Once the line with "Step 4, LN2." is found in the entries below, repeat it and each following line exactly, up to and including the line with "Step 5, the". Add no other lines.

[Records shown]
►

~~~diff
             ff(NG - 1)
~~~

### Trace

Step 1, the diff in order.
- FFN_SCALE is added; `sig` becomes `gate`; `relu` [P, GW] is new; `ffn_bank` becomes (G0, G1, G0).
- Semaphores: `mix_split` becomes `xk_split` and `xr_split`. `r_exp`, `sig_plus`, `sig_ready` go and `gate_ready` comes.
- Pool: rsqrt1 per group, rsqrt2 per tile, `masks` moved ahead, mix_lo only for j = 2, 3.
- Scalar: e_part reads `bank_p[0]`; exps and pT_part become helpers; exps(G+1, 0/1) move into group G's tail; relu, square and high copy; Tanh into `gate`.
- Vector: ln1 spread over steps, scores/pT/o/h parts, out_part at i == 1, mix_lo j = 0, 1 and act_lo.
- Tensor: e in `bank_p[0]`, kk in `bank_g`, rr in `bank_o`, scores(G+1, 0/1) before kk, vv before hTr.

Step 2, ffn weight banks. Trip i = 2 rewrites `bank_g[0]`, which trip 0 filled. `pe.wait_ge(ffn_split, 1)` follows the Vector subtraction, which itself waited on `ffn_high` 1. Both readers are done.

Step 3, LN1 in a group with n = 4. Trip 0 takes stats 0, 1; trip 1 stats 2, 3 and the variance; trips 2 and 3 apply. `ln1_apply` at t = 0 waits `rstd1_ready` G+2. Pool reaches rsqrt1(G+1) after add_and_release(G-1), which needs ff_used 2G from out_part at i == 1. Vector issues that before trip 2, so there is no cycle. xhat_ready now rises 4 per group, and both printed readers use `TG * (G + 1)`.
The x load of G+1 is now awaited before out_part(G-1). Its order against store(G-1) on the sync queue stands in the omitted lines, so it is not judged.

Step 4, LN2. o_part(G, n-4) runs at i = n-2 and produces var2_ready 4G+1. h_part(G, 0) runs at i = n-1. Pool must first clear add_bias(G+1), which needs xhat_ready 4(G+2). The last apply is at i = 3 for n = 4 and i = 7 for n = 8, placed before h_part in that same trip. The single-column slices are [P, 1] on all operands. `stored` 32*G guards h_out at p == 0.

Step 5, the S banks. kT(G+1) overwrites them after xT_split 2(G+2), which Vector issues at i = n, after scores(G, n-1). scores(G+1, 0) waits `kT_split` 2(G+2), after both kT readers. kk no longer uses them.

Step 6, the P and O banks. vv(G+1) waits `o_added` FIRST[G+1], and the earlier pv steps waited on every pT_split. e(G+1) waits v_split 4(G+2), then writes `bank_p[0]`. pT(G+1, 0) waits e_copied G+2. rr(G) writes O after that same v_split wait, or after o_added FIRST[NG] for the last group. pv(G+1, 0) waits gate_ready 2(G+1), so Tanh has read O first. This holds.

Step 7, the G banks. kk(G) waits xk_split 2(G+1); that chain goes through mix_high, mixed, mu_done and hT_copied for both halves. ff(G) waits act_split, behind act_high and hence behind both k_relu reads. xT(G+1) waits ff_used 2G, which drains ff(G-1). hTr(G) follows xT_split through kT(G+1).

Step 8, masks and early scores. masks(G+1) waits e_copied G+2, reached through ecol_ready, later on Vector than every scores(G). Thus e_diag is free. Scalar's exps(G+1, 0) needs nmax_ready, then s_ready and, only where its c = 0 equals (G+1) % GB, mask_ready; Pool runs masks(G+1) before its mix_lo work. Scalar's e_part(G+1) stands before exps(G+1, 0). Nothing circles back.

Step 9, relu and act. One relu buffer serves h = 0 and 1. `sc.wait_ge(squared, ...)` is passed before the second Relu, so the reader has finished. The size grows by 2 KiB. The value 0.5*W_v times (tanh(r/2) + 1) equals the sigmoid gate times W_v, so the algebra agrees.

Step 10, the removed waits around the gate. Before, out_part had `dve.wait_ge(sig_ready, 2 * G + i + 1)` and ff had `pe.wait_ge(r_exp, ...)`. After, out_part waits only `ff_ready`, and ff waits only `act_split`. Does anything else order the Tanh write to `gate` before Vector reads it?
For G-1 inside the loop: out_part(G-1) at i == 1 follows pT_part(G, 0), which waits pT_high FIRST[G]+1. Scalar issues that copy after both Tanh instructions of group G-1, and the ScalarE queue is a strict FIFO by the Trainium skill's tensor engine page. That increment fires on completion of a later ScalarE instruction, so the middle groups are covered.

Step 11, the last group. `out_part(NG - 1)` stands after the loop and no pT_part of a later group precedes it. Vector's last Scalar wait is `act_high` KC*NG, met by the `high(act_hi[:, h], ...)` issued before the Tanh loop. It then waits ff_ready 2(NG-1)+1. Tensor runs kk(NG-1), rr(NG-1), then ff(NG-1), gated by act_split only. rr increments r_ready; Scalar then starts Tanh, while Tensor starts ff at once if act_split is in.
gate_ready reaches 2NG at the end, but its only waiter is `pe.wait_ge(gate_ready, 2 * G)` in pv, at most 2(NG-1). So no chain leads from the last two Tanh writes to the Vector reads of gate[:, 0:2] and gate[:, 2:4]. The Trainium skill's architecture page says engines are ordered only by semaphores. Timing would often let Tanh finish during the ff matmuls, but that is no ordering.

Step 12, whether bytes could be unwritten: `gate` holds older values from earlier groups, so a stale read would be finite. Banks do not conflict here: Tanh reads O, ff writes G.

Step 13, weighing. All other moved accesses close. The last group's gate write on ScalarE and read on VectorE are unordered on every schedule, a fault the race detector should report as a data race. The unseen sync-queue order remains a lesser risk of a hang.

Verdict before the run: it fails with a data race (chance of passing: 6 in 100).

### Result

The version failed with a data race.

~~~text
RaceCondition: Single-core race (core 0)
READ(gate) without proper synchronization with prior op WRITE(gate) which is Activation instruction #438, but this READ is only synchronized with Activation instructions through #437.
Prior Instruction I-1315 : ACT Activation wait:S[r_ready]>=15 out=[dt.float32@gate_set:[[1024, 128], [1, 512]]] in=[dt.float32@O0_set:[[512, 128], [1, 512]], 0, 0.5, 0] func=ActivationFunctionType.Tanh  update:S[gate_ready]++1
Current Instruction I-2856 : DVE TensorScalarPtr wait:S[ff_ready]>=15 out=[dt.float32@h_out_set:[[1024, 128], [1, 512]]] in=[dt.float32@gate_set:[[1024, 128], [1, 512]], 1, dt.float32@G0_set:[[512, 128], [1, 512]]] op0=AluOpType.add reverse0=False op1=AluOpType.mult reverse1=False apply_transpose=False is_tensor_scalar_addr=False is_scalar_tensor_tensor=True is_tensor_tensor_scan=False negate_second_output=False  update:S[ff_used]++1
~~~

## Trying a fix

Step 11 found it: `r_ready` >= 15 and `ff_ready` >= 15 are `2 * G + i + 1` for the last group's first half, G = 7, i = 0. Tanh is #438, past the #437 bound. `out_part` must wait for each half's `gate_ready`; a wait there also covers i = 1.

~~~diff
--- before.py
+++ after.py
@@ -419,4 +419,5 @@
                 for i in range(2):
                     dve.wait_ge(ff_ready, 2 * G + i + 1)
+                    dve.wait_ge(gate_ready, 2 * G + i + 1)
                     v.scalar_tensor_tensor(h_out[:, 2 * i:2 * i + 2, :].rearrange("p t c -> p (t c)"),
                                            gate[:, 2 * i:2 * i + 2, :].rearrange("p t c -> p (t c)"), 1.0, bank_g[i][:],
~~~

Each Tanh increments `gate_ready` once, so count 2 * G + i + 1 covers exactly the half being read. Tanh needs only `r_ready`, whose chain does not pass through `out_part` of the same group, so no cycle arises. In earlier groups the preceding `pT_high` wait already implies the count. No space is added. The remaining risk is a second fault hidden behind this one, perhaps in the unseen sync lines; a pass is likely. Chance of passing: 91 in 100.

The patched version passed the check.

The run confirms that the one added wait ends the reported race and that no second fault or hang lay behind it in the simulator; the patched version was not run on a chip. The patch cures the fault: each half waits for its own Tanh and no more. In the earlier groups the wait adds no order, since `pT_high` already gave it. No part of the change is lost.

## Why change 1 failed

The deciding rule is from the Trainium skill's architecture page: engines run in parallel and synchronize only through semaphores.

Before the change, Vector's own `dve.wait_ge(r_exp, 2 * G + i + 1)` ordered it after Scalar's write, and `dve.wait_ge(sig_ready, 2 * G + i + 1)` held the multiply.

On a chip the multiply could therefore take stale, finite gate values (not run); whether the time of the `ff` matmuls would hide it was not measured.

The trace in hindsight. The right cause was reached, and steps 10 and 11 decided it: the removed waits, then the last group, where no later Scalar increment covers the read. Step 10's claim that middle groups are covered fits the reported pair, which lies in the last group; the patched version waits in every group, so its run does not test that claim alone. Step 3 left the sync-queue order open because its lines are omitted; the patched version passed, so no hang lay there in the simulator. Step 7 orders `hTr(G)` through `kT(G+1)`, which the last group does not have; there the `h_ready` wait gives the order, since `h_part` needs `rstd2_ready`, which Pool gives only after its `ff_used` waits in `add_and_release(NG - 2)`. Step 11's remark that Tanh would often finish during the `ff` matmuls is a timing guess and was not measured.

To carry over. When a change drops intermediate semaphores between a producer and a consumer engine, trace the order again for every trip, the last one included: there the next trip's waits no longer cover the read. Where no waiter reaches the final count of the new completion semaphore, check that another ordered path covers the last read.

◄

[Reply to the exercise]
Step 4, LN2. o_part(G, n-4) runs at i = n-2 and produces var2_ready 4G+1. h_part(G, 0) runs at i = n-1. Pool must first clear add_bias(G+1), which needs xhat_ready 4(G+2). The last apply is at i = 3 for n = 4 and i = 7 for n = 8, placed before h_part in that same trip. The single-column slices are [P, 1] on all operands. `stored` 32*G guards h_out at p == 0.

Step 5, the S banks. kT(G+1) overwrites them after xT_split 2(G+2), which Vector issues at i = n, after scores(G, n-1). scores(G+1, 0) waits `kT_split` 2(G+2), after both kT readers. kk no longer uses them.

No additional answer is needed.